These include free childcare funded by a banking levy (Labour); taking those on the minimum wage out of income tax altogether (Liberal Democrats); and tax breaks for married couples (Conservatives).

I was at two events in September exploring some of the ways in which the HR community might contribute on the same agenda, speaking in a debate on low pay at the excellent Employee Benefits Live event, and at another well-attended seminar on equal pay that we ran at Aon Hewitt.

Inaction appears to be the watchword at the moment in the HR and reward community on both issues. Only a handful of the 50 employers represented at the equal pay seminar had carried out an equal pay audit. And in Employee Benefits’ debate, Mike Kelly, chair of the Living Wage Foundation, expressed the view that HR professionals are simply not at the table in the high-level policy discussions going on in all three major parties at the moment to, as Chancellor George Osborne expressed it, ‘share the rewards’ of economic recovery more widely.
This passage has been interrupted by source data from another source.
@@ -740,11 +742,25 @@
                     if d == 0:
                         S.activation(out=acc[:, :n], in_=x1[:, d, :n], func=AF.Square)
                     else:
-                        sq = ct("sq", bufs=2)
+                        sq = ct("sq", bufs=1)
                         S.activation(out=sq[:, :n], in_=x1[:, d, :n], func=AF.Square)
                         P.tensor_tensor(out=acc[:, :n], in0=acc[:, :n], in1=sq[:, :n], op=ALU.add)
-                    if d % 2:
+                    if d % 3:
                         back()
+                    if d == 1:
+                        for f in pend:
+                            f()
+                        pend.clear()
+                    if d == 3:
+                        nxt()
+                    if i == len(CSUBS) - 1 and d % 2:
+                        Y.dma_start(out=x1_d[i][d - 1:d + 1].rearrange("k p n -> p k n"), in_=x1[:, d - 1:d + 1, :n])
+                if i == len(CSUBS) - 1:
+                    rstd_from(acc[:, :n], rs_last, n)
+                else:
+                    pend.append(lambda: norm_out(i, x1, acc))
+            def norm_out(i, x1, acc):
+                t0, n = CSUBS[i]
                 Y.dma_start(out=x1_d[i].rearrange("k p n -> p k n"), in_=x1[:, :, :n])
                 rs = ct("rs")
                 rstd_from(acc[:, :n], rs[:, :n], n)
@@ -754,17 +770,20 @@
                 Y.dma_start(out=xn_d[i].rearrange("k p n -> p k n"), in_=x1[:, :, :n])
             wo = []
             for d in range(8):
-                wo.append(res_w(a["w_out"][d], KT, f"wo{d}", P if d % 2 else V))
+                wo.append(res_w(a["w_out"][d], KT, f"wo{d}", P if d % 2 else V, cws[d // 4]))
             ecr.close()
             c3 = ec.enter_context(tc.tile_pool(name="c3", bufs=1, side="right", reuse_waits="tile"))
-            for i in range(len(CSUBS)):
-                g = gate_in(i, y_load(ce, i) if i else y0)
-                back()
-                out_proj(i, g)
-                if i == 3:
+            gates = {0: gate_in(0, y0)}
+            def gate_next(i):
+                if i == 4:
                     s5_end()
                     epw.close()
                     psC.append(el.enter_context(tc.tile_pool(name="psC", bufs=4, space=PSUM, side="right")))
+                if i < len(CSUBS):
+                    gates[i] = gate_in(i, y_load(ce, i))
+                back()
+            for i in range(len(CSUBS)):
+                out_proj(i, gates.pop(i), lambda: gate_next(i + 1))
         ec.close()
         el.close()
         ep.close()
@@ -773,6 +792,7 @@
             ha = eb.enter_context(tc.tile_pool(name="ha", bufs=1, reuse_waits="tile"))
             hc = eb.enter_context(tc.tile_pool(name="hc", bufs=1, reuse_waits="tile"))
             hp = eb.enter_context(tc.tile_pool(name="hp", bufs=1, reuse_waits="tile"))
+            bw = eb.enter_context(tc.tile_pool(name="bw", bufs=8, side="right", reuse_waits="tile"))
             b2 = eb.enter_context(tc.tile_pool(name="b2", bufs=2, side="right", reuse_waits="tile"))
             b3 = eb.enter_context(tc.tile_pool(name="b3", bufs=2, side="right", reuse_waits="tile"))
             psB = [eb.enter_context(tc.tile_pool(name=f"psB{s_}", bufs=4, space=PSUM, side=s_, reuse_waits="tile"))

However, the two events touched on many similar concerns and demonstrated their interlocking nature.

Some 24% of female employees earn less than the defined living wage level, with a concentration in the low-paid ‘Five C’ occupations (catering, cleaning, caring, cashiering and clerical), compared with just 8% of male workers who are under the living wage level. Disproportionately increase low pay levels and you close the gender pay gap as well, which most surveys would suggest is steadfastly stuck at about 15% of average earnings.

But you also push up labour costs. Hence the basis for the fears over widespread adoption of the living wage voiced by CBI head John Cridland, who claims it would “lock out the unemployed and fire up inflation”. He ignores the fact that, in real terms, the national minimum wage is below the level of 2004.

Is it this fear of crossing our business masters that explains why the HR and reward community seems so quiescent on these two issues? Strange if so, given that a strong business case can be made for addressing low pay. Business minister Vince Cable argued at the Lib Dems’ conference that “there is no long-term future in Britain being a low-pay, low-productivity economy”.

Marieanne Fallon, head of corporate affairs at KPMG, explains how moving to the living wage at her firm has reduced low-paid employee turnover by 50%, cutting recruitment costs by £75,000 on one contract alone.

Although I couldn’t attend the parallel debate on high pay at Employee Benefits Live, I can’t help wondering how we would all vote if offered a national referendum to adopt a cap on the (predominantly male) executive pay levels of 12 times the earnings of the lowest paid, as happened recently in Switzerland. An election winner?